Extracted data entries:
────────────────

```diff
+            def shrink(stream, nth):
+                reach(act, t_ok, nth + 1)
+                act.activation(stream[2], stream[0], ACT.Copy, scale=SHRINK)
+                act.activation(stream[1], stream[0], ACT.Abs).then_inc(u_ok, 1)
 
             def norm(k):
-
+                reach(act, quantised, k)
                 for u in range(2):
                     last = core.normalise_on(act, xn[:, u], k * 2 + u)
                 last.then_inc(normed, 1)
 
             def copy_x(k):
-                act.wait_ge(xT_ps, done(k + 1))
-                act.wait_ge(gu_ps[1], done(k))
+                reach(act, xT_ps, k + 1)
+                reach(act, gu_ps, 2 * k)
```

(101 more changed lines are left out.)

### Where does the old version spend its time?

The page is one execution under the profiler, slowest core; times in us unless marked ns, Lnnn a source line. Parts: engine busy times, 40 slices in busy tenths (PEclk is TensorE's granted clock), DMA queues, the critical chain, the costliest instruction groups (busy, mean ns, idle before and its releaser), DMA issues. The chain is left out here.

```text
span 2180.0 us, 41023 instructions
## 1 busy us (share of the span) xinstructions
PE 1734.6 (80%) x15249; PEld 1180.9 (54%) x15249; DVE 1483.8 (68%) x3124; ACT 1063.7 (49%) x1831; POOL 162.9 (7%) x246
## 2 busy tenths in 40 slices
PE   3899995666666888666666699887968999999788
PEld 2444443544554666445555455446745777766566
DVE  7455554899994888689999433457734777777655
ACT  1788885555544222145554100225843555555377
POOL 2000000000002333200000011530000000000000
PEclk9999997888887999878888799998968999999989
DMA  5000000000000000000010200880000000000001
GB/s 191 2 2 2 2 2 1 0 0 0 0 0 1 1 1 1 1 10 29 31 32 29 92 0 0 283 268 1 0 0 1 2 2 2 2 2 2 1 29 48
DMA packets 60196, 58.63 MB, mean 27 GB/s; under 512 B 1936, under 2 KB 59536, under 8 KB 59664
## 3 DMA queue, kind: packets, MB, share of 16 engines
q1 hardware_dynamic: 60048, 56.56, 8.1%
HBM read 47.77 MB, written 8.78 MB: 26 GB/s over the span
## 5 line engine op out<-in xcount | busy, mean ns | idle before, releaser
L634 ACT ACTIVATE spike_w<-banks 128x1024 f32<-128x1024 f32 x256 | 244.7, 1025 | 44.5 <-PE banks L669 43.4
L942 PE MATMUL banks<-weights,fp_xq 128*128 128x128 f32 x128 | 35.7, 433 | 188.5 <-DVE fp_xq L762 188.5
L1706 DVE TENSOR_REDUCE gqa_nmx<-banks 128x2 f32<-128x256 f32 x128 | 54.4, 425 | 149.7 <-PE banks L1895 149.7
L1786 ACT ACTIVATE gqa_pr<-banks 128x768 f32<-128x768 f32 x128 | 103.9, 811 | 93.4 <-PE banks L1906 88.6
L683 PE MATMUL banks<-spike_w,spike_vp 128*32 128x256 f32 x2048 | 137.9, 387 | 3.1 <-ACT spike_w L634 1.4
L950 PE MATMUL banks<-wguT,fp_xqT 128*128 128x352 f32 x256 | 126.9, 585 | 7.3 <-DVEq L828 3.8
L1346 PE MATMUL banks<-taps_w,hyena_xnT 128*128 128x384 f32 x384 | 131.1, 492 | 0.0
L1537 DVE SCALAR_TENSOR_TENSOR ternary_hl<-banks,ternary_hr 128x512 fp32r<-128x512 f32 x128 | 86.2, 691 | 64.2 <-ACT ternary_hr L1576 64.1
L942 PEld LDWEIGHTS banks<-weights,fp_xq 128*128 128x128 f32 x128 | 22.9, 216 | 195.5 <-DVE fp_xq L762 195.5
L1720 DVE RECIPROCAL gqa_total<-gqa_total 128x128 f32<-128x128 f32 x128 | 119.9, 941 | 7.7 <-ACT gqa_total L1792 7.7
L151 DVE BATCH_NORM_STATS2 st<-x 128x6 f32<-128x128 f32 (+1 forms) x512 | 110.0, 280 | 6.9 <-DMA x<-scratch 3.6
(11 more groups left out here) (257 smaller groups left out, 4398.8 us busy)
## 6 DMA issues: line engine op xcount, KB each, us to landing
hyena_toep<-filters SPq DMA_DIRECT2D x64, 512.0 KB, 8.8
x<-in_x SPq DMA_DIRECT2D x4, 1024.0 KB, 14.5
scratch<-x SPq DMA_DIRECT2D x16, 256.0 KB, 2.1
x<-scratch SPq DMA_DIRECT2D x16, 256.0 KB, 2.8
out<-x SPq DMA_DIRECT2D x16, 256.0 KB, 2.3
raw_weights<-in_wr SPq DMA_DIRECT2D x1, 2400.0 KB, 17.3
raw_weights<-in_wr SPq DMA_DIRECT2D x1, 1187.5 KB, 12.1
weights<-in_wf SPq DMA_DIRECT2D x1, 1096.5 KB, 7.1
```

────────────────

■ **Assigned task**: What is needed is an exact reproduction of the data.

■ **Completed task**:
```diff
+            def shrink(stream, nth):
+                reach(act, t_ok, nth + 1)
+                act.activation(stream[2], stream[0], ACT.Copy, scale=SHRINK)
+                act.activation(stream[1], stream[0], ACT.Abs).then_inc(u_ok, 1)
 
             def norm(k):
-
+                reach(act, quantised, k)
                 for u in range(2):
                     last = core.normalise_on(act, xn[:, u], k * 2 + u)
                 last.then_inc(normed, 1)
 
             def copy_x(k):
-                act.wait_ge(xT_ps, done(k + 1))
-                act.wait_ge(gu_ps[1], done(k))
+                reach(act, xT_ps, k + 1)
+                reach(act, gu_ps, 2 * k)
```

(101 more changed lines are left out.)

### Where does the old version spend its time?

The page is one execution under the profiler, slowest core; times in us unless marked ns, Lnnn a source line. Parts: engine busy times, 40 slices in busy tenths (PEclk is TensorE's granted clock), DMA queues, the critical chain, the costliest instruction groups (busy, mean ns, idle before and its releaser), DMA issues. The chain is left out here.

```text
span 2180.0 us, 41023 instructions
## 1 busy us (share of the span) xinstructions
PE 1734.6 (80%) x15249; PEld 1180.9 (54%) x15249; DVE 1483.8 (68%) x3124; ACT 1063.7 (49%) x1831; POOL 162.9 (7%) x246
## 2 busy tenths in 40 slices
PE   3899995666666888666666699887968999999788
PEld 2444443544554666445555455446745777766566
DVE  7455554899994888689999433457734777777655
ACT  1788885555544222145554100225843555555377
POOL 2000000000002333200000011530000000000000
PEclk9999997888887999878888799998968999999989
DMA  5000000000000000000010200880000000000001
GB/s 191 2 2 2 2 2 1 0 0 0 0 0 1 1 1 1 1 10 29 31 32 29 92 0 0 283 268 1 0 0 1 2 2 2 2 2 2 1 29 48
DMA packets 60196, 58.63 MB, mean 27 GB/s; under 512 B 1936, under 2 KB 59536, under 8 KB 59664
## 3 DMA queue, kind: packets, MB, share of 16 engines
q1 hardware_dynamic: 60048, 56.56, 8.1%
HBM read 47.77 MB, written 8.78 MB: 26 GB/s over the span
## 5 line engine op out<-in xcount | busy, mean ns | idle before, releaser
L634 ACT ACTIVATE spike_w<-banks 128x1024 f32<-128x1024 f32 x256 | 244.7, 1025 | 44.5 <-PE banks L669 43.4
L942 PE MATMUL banks<-weights,fp_xq 128*128 128x128 f32 x128 | 35.7, 433 | 188.5 <-DVE fp_xq L762 188.5
L1706 DVE TENSOR_REDUCE gqa_nmx<-banks 128x2 f32<-128x256 f32 x128 | 54.4, 425 | 149.7 <-PE banks L1895 149.7
L1786 ACT ACTIVATE gqa_pr<-banks 128x768 f32<-128x768 f32 x128 | 103.9, 811 | 93.4 <-PE banks L1906 88.6
L683 PE MATMUL banks<-spike_w,spike_vp 128*32 128x256 f32 x2048 | 137.9, 387 | 3.1 <-ACT spike_w L634 1.4
L950 PE MATMUL banks<-wguT,fp_xqT 128*128 128x352 f32 x256 | 126.9, 585 | 7.3 <-DVEq L828 3.8
L1346 PE MATMUL banks<-taps_w,hyena_xnT 128*128 128x384 f32 x384 | 131.1, 492 | 0.0
L1537 DVE SCALAR_TENSOR_TENSOR ternary_hl<-banks,ternary_hr 128x512 fp32r<-128x512 f32 x128 | 86.2, 691 | 64.2 <-ACT ternary_hr L1576 64.1
L942 PEld LDWEIGHTS banks<-weights,fp_xq 128*128 128x128 f32 x128 | 22.9, 216 | 195.5 <-DVE fp_xq L762 195.5
L1720 DVE RECIPROCAL gqa_total<-gqa_total 128x128 f32<-128x128 f32 x128 | 119.9, 941 | 7.7 <-ACT gqa_total L1792 7.7
L151 DVE BATCH_NORM_STATS2 st<-x 128x6 f32<-128x128 f32 (+1 forms) x512 | 110.0, 280 | 6.9 <-DMA x<-scratch 3.6
(11 more groups left out here) (257 smaller groups left out, 4398.8 us busy)
## 6 DMA issues: line engine op xcount, KB each, us to landing
hyena_toep<-filters SPq DMA_DIRECT2D x64, 512.0 KB, 8.8
x<-in_x SPq DMA_DIRECT2D x4, 1024.0 KB, 14.5
scratch<-x SPq DMA_DIRECT2D x16, 256.0 KB, 2.1
x<-scratch SPq DMA_DIRECT2D x16, 256.0 KB, 2.8
out<-x SPq DMA_DIRECT2D x16, 256.0 KB, 2.3
raw_weights<-in_wr SPq DMA_DIRECT2D x1, 2400.0 KB, 17.3
raw_weights<-in_wr SPq DMA_DIRECT2D x1, 1187.5 KB, 12.1
weights<-in_wf SPq DMA_DIRECT2D x1, 1096.5 KB, 7.1
```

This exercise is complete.